To be on the safe side, I'm going to collect enough PVT samples (n=39 control; n=39 experimental) to detect an effect size of 0.8 with 97.5% confidence level and 89.5% power.
I will collect enough Aimbot samples (n=99 control; n=99 experimental) to detect an effect size of 0.5 (medium-size effect) with 97.5% confidence level and 89.5% power.
Note that 97.5% confidence level is standard 95% confidence level Bonferroni corrected for 2 comparisons and that 89.5% ensures that we achieve 80% joint power (probability to correctly reject both null hypotheses if they're both false).
I expect that practice effects will accumulate monotonically with performance of SAT and Aimgod, therefore I'm trying to equalize the average practice effects between control and experimental conditions. (control: day 1 (low practice), 19 (medium practice), 20 (high practice); experimental: day 13 (medium practice), day 14 (medium practice), day 15 (medium practice))
PVT is resistant to practice effects.
I will perform two two-tailed t-tests to compare means for both hypotheses at alpha=0.025.
I'm taking the SAT as a curiosity, will collect very few samples and will not perform any statistical analysis on them.
Pre-registering my hypotheses
As Krause et al 2017 write in their review for Nature Reviews Neuroscience:
One cognitive ability that is especially susceptible to sleep loss is attention, which serves ongoing goal-directed behaviour4. Performance on attentional tasks deteriorates in a dose-dependent manner with the amount of accrued time awake, owing to increasing sleep pressure5,6,7. The prototypic impairments on such tasks are known as 'lapses' or 'microsleeps', which involve response failures that reflect errors of omission4,5,6. More specifically, attentional maintenance becomes highly variable and erratic (with attention being sustained, lost, re-established, then lost again), resulting in unstable task performance4
My key hypothesis is that the number of lapses on PVT increases because it's a boring as hell task. It's 10 minutes just staring into the computer waiting for the red dot to appear periodically. So I think that sleep deprived are just falling asleep during the task but are otherwise functioning normally and their cognitive function is not compromised. Therefore, I expect that my PVT performance will deteriorate but Aimgod performance will not, since this is an interesting task, even though it primarily relies on attention for performance.

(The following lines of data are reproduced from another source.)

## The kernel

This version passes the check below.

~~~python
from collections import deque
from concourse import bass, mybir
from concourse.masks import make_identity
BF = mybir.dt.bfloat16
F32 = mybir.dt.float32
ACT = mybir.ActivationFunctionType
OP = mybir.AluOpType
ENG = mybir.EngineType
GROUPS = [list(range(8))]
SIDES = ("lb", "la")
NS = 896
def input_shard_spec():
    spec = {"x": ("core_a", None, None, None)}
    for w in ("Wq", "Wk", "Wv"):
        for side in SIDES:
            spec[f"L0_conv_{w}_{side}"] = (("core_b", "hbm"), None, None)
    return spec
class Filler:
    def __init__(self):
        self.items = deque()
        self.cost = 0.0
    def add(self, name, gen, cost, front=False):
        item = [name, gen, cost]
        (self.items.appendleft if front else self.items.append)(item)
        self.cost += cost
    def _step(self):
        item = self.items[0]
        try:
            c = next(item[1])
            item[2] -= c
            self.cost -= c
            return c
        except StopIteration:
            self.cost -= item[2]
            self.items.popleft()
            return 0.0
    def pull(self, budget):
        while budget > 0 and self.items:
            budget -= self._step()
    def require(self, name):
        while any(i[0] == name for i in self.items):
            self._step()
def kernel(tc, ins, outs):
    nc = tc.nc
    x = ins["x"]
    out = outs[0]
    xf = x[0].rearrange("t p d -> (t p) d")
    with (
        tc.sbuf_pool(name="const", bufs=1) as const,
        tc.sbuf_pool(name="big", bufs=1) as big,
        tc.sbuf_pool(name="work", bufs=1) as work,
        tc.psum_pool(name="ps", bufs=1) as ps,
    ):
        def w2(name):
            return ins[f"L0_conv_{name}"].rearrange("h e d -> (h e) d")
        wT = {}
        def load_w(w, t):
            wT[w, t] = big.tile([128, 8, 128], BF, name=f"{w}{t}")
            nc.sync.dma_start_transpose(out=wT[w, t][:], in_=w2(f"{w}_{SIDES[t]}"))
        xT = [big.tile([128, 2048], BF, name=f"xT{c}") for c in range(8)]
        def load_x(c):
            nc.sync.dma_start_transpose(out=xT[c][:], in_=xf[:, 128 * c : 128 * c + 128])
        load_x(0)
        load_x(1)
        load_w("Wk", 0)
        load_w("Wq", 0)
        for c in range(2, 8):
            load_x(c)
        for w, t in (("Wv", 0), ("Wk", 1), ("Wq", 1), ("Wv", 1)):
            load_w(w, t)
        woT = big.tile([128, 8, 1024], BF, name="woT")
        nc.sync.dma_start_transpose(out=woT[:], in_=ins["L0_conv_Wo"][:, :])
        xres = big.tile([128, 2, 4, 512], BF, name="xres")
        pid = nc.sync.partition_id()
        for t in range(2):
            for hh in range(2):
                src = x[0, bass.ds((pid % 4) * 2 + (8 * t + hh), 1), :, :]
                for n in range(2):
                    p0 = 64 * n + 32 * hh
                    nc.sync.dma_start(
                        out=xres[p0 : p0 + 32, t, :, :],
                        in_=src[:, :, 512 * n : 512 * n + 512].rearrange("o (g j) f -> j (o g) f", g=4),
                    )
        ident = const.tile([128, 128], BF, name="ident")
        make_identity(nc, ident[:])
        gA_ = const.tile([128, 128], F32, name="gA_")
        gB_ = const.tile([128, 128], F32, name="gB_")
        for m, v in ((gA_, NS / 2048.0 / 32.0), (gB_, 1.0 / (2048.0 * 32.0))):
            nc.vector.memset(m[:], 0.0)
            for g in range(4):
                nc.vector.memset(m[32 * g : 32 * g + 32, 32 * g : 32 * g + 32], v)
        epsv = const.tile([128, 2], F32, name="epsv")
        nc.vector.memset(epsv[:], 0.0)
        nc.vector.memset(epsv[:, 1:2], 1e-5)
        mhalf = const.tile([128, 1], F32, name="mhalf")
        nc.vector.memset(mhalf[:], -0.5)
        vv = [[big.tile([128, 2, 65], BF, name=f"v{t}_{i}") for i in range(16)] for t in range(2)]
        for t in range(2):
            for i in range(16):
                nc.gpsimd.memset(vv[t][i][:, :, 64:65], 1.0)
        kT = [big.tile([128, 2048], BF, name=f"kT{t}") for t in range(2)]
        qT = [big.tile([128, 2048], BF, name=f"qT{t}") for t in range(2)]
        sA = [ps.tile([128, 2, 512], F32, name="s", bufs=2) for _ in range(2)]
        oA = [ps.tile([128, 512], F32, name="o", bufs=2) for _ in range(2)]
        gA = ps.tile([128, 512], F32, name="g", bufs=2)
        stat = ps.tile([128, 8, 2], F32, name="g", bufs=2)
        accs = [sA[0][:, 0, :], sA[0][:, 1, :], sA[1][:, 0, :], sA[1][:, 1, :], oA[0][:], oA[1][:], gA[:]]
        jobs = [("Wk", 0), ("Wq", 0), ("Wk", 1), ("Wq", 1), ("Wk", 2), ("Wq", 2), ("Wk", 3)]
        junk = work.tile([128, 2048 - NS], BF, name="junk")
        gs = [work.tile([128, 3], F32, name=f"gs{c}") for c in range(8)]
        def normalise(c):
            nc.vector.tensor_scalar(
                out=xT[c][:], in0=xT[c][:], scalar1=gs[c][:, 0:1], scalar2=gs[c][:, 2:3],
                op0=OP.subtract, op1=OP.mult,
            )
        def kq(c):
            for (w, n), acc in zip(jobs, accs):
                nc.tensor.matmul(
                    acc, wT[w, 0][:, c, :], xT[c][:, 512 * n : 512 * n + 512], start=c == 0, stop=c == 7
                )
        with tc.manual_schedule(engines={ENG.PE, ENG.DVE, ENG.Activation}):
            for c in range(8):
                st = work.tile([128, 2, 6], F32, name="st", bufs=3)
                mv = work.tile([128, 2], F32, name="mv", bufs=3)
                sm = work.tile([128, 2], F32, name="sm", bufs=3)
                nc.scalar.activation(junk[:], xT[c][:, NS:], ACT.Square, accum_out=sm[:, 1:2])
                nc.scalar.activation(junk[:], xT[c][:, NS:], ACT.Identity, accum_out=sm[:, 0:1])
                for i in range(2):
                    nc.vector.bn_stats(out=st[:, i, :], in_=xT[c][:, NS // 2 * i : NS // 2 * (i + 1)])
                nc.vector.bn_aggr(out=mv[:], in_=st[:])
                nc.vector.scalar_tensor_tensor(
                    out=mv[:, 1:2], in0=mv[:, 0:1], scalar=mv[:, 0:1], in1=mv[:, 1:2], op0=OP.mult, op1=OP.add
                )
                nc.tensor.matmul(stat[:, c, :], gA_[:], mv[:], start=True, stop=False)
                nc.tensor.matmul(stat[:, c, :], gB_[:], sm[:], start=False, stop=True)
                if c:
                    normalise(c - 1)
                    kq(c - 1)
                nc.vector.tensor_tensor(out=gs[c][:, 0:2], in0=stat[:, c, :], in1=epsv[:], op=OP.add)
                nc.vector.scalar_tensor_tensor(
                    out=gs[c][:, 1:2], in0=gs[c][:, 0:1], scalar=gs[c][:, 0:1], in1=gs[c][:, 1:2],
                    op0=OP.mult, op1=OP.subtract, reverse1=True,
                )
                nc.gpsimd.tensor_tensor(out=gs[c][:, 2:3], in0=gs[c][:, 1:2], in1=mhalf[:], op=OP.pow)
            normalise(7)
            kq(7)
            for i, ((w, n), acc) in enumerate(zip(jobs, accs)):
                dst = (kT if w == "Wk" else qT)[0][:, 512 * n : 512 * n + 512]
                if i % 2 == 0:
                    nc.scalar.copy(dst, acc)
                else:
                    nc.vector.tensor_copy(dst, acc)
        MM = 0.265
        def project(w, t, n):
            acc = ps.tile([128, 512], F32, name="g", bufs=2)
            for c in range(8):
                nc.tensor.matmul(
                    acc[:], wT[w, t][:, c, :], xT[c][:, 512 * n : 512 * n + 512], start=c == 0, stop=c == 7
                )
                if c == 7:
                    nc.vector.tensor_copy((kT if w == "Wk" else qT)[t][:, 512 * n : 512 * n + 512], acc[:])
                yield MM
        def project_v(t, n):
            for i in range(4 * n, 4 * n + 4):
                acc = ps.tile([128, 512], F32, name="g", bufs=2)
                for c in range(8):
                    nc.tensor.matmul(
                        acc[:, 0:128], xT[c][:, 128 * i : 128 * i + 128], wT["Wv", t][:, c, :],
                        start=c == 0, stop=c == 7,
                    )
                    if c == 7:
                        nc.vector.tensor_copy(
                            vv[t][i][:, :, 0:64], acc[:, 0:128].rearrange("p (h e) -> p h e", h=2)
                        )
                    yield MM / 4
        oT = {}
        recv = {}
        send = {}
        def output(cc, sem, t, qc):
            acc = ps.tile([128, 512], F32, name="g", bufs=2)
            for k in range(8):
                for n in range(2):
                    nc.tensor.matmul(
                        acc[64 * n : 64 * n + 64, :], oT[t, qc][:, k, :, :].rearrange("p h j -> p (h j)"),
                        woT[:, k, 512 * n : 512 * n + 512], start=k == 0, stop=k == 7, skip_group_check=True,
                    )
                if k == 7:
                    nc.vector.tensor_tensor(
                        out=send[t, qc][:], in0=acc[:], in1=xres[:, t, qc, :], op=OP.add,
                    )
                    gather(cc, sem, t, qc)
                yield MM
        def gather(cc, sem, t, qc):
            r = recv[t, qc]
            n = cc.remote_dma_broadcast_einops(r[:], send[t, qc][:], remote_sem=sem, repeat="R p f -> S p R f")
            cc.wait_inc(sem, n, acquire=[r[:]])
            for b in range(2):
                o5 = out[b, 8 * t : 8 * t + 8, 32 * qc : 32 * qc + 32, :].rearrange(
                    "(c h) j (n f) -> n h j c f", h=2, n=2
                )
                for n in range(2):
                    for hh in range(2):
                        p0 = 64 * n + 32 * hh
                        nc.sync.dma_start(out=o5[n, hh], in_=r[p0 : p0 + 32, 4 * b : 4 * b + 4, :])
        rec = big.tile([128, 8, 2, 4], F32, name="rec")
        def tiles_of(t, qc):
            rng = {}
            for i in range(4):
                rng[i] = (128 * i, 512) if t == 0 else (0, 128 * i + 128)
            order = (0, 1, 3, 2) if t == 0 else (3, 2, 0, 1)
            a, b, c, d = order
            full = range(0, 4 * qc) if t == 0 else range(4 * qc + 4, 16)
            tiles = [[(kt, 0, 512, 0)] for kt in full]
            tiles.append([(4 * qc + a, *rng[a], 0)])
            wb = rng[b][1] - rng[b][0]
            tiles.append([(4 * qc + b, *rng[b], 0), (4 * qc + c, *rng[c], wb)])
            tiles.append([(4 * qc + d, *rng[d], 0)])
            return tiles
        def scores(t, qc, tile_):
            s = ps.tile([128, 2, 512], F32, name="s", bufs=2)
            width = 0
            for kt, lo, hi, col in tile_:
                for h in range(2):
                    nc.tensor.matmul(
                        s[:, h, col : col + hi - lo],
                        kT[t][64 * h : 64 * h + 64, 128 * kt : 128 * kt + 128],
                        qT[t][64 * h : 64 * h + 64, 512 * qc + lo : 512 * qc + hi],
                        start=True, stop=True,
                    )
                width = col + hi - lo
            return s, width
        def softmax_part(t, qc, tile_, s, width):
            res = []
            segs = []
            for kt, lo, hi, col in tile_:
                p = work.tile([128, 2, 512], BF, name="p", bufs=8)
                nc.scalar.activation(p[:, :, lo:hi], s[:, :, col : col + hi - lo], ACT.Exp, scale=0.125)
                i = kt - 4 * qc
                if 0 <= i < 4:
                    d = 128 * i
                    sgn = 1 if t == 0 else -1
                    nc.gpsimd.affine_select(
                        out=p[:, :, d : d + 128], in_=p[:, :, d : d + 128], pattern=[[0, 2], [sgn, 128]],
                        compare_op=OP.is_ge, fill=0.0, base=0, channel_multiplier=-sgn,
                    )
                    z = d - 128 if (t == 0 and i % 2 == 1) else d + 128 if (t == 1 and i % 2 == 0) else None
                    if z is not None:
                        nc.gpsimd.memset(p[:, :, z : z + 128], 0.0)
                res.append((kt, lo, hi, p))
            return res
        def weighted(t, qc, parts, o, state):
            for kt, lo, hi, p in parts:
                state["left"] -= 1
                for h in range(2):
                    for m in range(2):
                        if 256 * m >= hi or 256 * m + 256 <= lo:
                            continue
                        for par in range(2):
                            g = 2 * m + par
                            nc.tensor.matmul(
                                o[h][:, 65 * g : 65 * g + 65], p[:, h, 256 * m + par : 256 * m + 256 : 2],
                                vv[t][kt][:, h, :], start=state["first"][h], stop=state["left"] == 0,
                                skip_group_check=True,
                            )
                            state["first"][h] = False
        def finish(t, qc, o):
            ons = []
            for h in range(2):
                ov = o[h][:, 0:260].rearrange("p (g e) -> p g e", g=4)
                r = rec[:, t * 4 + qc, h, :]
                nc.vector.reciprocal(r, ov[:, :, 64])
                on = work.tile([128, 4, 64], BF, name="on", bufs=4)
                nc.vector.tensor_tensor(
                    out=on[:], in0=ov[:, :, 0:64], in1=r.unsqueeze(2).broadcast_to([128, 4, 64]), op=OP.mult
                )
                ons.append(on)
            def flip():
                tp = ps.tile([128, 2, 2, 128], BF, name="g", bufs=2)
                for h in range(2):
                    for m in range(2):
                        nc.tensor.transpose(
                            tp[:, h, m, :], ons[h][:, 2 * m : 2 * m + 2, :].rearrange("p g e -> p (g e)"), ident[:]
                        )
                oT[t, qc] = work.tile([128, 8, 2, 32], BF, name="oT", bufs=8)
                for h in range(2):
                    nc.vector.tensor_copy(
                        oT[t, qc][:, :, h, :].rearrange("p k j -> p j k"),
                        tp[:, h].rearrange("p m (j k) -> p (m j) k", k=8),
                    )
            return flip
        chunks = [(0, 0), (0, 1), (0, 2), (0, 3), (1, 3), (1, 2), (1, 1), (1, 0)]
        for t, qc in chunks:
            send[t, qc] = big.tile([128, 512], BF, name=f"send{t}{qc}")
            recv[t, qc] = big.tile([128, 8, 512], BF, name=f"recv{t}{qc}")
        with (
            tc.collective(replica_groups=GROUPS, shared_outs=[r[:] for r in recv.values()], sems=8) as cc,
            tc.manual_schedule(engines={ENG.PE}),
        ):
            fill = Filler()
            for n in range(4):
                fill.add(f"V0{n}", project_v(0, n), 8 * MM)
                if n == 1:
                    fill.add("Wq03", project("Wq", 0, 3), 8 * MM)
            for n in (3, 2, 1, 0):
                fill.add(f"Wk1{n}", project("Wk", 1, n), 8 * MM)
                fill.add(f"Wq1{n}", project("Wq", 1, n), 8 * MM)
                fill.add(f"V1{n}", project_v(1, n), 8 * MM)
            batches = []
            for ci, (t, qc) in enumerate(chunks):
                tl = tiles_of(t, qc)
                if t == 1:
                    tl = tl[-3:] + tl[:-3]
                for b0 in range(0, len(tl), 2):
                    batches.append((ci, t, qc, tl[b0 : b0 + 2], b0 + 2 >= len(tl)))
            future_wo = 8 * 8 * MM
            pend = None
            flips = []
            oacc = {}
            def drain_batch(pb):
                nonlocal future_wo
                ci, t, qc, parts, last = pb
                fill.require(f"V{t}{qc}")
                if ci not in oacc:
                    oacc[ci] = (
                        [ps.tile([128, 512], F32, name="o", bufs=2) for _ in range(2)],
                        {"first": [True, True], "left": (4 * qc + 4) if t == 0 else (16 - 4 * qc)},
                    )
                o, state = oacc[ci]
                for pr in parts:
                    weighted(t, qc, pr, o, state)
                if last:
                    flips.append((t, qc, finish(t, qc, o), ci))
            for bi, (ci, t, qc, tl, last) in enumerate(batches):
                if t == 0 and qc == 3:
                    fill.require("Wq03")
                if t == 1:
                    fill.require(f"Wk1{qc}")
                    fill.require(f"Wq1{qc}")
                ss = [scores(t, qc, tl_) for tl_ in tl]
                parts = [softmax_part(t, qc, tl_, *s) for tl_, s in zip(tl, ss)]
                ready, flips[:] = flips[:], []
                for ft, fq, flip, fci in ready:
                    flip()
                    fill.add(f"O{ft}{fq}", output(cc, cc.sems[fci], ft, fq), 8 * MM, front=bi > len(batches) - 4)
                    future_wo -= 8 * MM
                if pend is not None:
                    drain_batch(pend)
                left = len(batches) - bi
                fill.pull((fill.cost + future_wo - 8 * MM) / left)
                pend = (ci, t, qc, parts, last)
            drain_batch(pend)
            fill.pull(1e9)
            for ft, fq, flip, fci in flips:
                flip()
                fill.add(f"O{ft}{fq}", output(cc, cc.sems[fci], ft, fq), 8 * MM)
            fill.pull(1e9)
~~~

I will record the data and will not look at it until after the data collection is over to try to minimize the effect of my expectations on my performance. I will partially be able to see my performance level at Aimgod while performing it but will try not to do it...
Why are you not testing memory, executive function, mental rotation, creative reasoning...?
The more hypotheses I have, the more samples I need to collect for each hypothesis, in order to maintain the same false positive probability (https://en.wikipedia.org/wiki/Multiple_comparisons_problem). This is a n=1 study and I'm barely collecting enough samples to measure medium-to-large effects and will spend 10 hours performing PVT. I'm not in a position to test many hypotheses at once.